El sentir de su alma le da la mejor respuesta;
el programa enchufado que poco a poco
trabaja le sugiere: “Acepta”. Sus dedos engarrotados.
El bar
semivacío. Al entrar, el instinto de conservación lo obliga a
relajarse –el programa ha sido aceptado por completo... ¡maldita sea!
La escena que ve, secándose el rostro con sus
manos mojadas, lo remonta a cierta portada de un disco de Led Zeppelin...
“¿‘Coda’?... ¿‘In
Trought the Out Door’?...”
Caminando hacia la barra, quitándose el sombrero
que sacude en el suelo hasta encharcarlo, y desabotonándose el impermeable con
un gesto de mal humor, le llega la imagen de Diana arriba de él siguiendo con
los movimientos de su cadera enloquecida
algún pasaje de “Gallows Pole”, del ¿Zepp
III...?
-Más bien era “The Rain Song”... la parte
intermedia... –murmura para sí,
siguiendo su camino fastidioso con la mirada fija en el suelo gastado;
recordando a la vez el día que Diana posó para él, como espejo despedazado en
un lienzo blanco, ante sus manos vacías...
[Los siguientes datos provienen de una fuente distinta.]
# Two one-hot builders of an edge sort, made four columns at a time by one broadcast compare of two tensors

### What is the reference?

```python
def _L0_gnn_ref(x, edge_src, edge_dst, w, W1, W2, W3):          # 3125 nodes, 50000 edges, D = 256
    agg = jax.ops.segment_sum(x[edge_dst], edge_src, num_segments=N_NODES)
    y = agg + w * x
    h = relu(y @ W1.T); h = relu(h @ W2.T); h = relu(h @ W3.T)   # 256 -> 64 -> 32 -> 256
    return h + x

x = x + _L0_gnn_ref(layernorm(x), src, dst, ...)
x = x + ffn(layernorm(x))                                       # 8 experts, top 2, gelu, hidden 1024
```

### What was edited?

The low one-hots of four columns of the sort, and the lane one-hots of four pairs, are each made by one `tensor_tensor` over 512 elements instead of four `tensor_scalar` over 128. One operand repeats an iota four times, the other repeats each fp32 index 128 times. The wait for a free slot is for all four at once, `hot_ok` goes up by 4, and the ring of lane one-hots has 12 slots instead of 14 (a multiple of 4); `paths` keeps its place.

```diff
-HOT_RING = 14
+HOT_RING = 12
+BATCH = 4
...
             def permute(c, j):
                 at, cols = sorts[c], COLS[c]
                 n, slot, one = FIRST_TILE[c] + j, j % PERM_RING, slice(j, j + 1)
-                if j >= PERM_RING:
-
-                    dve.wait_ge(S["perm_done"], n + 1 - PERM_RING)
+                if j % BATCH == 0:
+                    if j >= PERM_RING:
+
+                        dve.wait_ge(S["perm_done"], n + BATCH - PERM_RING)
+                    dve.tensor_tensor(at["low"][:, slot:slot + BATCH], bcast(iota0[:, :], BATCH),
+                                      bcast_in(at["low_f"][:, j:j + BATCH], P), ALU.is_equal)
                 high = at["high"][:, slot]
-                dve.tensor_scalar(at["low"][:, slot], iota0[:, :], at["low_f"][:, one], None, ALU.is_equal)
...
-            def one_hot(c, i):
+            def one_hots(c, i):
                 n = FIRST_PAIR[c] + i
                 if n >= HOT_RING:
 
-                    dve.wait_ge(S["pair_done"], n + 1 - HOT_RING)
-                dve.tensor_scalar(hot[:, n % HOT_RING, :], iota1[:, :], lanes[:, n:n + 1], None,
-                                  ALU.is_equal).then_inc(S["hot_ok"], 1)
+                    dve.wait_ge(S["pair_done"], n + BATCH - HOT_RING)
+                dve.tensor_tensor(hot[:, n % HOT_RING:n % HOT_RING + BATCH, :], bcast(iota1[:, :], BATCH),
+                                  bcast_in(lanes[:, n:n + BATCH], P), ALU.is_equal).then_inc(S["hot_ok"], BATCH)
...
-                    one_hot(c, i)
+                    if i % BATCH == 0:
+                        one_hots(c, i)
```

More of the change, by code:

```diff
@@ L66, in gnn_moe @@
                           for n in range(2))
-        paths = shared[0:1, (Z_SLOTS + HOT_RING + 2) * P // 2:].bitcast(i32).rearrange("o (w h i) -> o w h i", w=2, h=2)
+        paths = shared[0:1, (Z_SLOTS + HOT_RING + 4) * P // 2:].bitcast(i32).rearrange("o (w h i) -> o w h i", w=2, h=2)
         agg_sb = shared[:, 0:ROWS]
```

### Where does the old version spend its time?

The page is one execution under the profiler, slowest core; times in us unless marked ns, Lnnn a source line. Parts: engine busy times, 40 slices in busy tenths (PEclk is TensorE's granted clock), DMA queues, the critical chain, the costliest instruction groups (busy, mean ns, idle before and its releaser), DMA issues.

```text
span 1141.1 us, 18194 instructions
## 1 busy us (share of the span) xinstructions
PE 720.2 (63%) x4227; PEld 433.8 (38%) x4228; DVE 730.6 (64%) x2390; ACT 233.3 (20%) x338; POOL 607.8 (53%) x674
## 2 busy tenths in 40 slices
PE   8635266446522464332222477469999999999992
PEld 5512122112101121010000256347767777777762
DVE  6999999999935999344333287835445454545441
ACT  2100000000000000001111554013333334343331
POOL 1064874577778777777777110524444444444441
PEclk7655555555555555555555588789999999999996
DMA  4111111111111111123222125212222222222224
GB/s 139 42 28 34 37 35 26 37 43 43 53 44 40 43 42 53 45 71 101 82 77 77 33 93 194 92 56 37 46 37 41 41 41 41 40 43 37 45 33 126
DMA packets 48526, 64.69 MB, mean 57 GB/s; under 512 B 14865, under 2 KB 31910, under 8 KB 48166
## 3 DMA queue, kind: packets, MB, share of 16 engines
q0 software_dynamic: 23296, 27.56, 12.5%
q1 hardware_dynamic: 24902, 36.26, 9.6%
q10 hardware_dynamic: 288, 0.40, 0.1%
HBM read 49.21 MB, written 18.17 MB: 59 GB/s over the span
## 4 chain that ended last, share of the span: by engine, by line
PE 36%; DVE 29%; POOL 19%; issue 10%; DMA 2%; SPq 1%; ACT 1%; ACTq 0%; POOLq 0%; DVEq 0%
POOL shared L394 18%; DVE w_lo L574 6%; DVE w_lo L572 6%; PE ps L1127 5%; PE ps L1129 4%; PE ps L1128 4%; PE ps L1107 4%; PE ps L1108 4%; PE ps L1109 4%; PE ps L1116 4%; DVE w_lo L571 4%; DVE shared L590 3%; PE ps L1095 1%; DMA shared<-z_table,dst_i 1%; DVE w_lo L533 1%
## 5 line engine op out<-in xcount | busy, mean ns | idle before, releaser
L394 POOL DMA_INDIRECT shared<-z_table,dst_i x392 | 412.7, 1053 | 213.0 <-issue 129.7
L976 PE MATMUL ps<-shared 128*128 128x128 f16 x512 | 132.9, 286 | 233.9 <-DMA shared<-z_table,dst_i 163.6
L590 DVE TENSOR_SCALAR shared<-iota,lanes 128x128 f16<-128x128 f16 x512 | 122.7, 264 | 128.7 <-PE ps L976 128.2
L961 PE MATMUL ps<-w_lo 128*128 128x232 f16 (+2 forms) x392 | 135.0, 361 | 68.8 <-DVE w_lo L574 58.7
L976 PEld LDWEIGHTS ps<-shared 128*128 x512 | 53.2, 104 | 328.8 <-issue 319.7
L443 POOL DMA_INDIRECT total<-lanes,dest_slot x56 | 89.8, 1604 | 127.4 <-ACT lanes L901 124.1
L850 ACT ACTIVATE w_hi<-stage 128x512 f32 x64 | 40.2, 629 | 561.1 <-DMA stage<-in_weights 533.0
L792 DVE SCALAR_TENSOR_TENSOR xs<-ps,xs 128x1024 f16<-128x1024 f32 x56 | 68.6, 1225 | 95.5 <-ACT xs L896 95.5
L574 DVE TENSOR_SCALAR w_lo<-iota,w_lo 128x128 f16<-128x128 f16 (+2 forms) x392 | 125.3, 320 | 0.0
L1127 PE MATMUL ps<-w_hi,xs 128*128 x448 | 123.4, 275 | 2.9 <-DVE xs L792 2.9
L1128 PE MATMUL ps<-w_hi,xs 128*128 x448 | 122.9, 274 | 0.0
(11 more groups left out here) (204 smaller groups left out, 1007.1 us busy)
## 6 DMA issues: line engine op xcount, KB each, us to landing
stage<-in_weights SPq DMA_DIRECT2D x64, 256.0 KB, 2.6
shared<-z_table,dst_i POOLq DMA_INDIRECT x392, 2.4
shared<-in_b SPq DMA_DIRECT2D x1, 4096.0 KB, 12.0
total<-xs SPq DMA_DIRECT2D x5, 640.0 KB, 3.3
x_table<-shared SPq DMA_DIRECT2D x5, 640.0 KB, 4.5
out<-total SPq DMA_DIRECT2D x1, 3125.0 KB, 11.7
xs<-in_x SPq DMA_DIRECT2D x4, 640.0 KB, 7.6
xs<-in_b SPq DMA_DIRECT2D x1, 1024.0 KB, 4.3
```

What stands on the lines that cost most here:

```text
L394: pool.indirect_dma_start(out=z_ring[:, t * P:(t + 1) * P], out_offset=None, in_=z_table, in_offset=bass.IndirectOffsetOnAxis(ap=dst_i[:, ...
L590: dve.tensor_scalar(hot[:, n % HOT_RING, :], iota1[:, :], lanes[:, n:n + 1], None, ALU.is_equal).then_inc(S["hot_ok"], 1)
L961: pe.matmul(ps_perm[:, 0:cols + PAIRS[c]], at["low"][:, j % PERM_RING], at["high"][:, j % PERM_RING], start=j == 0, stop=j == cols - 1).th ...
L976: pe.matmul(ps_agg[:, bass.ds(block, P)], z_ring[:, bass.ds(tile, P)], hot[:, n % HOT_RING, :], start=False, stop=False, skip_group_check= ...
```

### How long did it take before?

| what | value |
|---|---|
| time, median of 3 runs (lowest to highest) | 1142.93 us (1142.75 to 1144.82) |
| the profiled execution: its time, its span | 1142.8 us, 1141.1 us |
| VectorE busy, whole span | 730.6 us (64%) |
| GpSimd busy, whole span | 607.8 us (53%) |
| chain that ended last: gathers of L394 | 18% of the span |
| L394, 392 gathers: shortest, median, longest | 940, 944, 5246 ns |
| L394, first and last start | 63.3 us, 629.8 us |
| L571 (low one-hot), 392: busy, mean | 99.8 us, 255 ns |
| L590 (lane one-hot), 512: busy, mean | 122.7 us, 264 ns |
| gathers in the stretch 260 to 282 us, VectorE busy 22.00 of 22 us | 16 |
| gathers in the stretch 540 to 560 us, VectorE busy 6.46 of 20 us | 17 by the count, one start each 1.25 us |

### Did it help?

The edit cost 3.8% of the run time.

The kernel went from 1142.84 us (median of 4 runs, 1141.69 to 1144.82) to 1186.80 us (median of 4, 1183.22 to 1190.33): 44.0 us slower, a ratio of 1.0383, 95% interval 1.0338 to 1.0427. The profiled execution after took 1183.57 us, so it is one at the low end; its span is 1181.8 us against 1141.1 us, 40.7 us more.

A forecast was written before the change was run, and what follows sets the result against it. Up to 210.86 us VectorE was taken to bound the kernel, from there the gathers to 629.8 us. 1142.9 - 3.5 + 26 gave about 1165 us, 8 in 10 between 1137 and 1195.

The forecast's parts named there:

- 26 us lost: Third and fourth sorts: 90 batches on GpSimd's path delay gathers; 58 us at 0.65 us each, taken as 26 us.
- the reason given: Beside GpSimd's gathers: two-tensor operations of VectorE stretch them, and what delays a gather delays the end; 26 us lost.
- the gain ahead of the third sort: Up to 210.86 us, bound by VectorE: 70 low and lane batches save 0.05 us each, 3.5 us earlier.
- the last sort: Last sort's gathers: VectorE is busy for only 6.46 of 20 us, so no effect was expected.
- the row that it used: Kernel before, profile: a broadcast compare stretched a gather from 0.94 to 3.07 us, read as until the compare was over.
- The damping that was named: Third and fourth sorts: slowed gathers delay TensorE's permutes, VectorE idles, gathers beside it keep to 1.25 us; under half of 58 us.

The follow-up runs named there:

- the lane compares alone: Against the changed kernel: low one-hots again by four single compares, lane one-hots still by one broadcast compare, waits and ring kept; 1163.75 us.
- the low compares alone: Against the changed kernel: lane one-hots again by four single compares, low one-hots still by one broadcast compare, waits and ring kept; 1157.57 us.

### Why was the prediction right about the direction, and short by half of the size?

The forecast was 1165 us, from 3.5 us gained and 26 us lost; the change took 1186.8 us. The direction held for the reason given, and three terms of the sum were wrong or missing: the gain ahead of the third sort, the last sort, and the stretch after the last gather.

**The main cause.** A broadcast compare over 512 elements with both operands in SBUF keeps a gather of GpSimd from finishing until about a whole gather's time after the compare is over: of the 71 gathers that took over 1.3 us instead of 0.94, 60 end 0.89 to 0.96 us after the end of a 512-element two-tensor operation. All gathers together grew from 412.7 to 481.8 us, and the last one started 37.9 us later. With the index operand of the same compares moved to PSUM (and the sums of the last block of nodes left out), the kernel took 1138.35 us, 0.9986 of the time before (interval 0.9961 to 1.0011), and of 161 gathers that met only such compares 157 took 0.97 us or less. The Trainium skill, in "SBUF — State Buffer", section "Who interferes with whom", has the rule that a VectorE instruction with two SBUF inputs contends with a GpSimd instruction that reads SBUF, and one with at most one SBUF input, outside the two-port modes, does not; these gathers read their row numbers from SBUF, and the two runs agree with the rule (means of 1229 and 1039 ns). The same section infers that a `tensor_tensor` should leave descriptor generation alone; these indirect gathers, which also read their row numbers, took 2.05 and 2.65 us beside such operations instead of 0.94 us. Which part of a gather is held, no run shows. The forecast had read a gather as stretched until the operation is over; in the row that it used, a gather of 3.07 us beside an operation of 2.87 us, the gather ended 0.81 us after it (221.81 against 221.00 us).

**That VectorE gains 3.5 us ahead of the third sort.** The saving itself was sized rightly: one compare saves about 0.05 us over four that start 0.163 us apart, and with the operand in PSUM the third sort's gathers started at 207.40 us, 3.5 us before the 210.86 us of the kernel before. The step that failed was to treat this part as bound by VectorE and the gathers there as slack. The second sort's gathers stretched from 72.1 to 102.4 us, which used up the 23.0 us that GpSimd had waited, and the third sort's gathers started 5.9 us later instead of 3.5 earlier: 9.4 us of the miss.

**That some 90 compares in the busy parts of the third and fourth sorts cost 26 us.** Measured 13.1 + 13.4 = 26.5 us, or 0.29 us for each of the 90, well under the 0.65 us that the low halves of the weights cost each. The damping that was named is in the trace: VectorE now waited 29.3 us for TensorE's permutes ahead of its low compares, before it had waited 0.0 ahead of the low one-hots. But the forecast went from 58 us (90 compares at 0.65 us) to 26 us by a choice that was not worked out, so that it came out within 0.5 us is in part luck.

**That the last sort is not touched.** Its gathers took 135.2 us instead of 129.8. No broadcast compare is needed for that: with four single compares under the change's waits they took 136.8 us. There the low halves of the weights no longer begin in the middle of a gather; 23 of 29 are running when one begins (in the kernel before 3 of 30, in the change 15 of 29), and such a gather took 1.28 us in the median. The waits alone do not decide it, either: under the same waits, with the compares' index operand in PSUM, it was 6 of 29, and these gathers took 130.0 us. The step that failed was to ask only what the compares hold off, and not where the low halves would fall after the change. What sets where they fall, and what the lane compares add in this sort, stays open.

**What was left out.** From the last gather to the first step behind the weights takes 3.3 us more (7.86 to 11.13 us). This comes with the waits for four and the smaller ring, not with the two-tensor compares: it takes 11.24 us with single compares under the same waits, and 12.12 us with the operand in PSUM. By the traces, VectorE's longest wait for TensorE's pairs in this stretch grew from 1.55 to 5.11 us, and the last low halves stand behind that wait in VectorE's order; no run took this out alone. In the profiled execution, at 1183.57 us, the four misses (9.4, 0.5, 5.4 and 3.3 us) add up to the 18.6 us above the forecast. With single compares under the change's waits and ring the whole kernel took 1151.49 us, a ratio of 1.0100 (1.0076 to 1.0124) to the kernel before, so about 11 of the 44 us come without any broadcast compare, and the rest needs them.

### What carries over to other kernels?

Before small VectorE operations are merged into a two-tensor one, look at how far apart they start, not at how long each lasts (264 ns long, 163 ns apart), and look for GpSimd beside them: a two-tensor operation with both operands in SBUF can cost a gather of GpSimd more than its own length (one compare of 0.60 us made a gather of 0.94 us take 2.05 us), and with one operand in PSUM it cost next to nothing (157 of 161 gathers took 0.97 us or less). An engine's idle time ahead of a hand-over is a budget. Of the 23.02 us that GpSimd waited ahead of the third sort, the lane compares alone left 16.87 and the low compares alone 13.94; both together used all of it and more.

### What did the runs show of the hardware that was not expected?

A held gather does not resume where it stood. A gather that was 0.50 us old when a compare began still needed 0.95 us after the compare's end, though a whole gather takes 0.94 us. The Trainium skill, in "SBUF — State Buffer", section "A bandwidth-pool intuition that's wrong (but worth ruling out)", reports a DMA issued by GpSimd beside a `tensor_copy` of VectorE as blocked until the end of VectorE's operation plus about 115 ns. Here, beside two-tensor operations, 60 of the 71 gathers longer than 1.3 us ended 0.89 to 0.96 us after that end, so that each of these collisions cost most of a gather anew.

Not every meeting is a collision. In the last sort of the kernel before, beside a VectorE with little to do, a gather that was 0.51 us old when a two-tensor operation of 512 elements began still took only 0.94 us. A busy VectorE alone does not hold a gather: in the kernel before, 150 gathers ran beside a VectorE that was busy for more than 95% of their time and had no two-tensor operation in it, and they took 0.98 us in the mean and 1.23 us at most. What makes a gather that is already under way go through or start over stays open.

-Y una vez más retornas cuando ya te has
marchado...
-¿Cómo
dice? –le pregunta el cantinero asombrado, dicha sea la verdad, de la
apariencia de Ramón; mientras este se
acomoda indiferente en un banquillo de la barra, escurriendo aun agua en el piso, empezando a
formarse otro charco en el suelo opaco.
-No he dicho nada. No diré nada nunca –responde
Ramón tajante al cantinero impecable de camisa blanca y moño ridículo -como
todos los moños- de otro insufrible tono de rojo que el cliente evade por completo al clavar su rostro en la barra
brillante de limpia, adornada por
botanas rancias y ceniceros nuevos.
El barniz de la barra comienza a ponerse blanco
al colocar Ramón sobre él el impermeable y su sombrero, ante la complasencia
del cantinero.
El tercer y último ser humano que se encuentra
dentro del antro abre sus labios torpes,
al lado de Ramón:
-Bueno... al menos essscríbele a Pablo –el
cantinero- lo que quieressss t-tomar... –se trata de una mujer joven que entró al bar en el momento en que
Ramón saliera de su Hogar; sentada en el banquillo opuesto, diestro o siniestro al de Ramón,
tomando una servilleta y ofreciéndosela
extrovertida como medio de comunicación
al hombre.
El cansancio de amante y de caminante lo llevan
a clavar de nuevo el rostro en la barra, tiritando de frío; dejando a la
anfitriona con la servilleta semejando una bandera inmaculada ondeando en la
nada. Pablo guarda la pluma fuente -que momentos antes le ofreciera presto a
Ramón- en la bolsa de su camisa.
Todas las servilletas del último paquete sirvieron para
secarlo del rostro hasta el pecho con un toque femenino; envolviendo Pablo el
temblor de su cuerpo en una cobija mientras la mujer acababa de secar sus pies
con las últimas dos servilletas; y otras más, rescatadas de un bote de basura, limpiando el lodo hasta los brazos. -¡Y
pensar que el domingo se va!...
El sexto tequila doble lo invita a vibrar con
prontitud conveniente –¡el programa acusa problemas!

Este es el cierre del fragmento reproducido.